> _Task prompt_:
Please show every line from the entries that carries the word "keepdims".

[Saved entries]
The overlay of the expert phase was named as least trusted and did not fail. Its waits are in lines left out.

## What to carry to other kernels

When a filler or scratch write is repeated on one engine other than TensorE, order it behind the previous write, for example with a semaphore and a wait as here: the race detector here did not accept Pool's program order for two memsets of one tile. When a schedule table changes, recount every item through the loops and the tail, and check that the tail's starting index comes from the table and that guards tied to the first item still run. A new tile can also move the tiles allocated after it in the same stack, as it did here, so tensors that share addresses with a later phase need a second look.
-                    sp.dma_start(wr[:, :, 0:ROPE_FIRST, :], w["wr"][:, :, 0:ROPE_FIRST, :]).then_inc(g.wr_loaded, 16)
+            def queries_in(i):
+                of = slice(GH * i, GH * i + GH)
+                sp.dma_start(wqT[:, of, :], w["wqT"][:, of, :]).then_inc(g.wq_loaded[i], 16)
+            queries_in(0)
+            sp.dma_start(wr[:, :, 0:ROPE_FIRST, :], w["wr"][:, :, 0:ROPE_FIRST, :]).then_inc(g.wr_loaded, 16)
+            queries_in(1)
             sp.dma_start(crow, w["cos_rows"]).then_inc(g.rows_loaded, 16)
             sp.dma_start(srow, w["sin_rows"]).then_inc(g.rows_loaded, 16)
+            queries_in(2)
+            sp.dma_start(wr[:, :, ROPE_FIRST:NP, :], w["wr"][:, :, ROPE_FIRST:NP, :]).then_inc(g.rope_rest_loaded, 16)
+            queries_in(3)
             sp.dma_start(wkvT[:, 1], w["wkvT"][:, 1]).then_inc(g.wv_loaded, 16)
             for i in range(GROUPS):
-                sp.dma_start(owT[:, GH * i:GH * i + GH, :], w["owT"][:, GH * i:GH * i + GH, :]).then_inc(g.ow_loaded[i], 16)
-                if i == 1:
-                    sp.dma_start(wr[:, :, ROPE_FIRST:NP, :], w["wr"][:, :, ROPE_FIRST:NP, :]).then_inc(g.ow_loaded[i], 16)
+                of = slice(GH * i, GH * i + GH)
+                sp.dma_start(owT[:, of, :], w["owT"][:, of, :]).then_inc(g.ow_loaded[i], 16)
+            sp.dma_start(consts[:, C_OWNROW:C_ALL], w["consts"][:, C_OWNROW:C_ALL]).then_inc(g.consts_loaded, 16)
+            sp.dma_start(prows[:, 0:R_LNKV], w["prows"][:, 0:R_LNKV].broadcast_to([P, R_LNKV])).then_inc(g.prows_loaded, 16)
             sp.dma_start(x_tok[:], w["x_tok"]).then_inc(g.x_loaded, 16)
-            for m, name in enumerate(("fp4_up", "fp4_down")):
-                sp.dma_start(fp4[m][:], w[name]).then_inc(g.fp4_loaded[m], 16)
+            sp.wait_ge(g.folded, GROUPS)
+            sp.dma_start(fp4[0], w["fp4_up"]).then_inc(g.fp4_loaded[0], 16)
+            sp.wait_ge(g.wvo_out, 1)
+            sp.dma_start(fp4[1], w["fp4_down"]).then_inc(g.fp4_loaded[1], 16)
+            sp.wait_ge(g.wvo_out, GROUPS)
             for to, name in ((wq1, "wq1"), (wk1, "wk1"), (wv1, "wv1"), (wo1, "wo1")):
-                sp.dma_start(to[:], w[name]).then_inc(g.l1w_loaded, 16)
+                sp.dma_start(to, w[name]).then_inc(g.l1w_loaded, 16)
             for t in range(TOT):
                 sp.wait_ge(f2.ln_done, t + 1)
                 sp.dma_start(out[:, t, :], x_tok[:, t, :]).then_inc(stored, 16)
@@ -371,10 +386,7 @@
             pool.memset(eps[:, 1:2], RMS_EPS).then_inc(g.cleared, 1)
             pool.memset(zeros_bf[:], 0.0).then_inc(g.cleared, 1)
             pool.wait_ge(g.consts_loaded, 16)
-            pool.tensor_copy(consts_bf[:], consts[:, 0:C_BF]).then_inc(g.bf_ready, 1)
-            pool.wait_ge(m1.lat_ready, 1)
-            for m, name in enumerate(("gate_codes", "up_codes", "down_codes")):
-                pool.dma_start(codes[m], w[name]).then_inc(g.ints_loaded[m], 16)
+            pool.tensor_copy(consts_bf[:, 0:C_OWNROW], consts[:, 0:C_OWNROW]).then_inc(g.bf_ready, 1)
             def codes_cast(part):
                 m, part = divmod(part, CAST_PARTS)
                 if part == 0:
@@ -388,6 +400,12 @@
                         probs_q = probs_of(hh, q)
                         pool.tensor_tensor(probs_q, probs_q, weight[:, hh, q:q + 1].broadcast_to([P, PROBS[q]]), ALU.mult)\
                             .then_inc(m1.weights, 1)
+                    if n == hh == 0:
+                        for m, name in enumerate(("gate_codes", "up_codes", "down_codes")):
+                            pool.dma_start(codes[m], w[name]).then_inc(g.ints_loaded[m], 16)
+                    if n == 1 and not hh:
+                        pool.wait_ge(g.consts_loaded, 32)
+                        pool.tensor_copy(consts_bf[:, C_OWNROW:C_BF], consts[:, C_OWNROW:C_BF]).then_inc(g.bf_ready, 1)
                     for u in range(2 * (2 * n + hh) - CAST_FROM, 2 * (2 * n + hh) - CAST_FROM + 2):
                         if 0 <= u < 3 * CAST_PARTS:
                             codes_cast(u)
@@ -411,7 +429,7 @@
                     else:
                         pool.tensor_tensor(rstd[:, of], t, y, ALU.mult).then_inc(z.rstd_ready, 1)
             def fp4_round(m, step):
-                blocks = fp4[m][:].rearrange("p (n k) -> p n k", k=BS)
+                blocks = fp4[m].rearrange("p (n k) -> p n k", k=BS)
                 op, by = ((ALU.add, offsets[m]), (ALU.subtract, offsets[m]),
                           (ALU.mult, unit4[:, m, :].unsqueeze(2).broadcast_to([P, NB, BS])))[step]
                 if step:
==
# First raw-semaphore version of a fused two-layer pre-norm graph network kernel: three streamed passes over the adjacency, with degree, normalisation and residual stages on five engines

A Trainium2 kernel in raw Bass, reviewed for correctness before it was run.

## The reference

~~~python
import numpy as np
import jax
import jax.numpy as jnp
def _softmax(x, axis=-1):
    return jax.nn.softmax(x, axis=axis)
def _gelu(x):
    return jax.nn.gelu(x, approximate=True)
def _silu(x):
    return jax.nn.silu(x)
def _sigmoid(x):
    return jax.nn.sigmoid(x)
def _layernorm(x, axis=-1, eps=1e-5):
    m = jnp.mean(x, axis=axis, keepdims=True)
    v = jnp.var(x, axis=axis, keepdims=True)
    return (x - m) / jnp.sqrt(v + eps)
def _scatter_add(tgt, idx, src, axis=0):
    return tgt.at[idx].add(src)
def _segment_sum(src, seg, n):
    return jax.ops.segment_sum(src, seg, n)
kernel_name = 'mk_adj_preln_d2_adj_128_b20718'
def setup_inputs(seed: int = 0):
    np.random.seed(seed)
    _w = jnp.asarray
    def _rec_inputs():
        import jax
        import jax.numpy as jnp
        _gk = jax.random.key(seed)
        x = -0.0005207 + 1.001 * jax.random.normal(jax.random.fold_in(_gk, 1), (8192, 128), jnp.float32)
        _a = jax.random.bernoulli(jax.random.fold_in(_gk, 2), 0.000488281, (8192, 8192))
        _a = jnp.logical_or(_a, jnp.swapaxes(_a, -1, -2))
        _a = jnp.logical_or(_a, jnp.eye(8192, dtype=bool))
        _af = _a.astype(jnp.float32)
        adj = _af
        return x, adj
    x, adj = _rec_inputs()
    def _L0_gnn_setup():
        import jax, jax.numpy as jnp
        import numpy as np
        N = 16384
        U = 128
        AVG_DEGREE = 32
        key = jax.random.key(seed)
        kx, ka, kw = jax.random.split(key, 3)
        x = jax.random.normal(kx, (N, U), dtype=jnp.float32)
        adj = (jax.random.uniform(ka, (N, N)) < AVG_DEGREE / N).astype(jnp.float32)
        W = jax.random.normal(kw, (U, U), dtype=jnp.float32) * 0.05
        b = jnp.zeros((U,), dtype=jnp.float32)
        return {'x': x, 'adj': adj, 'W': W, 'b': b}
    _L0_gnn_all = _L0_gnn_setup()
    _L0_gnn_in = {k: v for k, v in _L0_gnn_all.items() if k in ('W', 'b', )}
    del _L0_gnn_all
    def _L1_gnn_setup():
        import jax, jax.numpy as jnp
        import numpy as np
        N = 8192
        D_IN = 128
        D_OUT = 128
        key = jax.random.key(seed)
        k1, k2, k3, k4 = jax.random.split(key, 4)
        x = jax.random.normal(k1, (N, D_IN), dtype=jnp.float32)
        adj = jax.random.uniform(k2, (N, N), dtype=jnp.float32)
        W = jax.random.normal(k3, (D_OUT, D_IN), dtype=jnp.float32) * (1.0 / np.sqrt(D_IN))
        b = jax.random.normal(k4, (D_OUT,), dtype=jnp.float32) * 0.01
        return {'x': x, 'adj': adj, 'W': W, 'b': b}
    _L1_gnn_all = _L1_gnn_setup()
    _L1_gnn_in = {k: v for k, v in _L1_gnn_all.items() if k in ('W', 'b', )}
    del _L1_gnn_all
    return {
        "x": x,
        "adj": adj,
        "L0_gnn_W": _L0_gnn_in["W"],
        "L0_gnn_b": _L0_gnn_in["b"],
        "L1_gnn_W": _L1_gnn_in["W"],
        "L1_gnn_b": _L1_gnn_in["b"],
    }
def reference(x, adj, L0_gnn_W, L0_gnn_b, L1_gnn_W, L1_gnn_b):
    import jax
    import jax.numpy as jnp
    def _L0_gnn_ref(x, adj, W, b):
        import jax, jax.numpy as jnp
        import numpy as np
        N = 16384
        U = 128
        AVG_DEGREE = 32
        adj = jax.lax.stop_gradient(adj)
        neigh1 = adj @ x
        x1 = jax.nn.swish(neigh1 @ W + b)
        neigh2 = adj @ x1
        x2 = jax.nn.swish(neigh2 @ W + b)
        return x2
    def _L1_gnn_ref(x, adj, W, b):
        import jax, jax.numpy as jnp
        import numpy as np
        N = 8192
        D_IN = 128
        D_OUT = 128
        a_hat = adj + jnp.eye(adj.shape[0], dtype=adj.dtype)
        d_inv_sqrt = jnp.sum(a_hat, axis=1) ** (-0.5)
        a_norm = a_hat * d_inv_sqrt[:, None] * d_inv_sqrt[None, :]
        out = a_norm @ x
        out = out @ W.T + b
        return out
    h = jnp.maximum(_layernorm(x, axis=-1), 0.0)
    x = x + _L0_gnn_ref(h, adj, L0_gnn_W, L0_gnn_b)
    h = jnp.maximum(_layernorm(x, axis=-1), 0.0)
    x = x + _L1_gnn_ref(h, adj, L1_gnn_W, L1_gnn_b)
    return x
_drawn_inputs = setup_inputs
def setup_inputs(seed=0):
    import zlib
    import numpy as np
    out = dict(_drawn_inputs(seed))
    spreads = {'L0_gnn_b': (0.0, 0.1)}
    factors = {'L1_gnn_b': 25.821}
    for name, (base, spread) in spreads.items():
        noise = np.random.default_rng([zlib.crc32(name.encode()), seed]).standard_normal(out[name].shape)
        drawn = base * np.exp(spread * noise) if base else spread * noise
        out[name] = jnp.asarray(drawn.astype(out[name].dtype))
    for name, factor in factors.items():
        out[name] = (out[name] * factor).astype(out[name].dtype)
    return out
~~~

> _Solution to this exercise_:
    m = jnp.mean(x, axis=axis, keepdims=True)
    v = jnp.var(x, axis=axis, keepdims=True)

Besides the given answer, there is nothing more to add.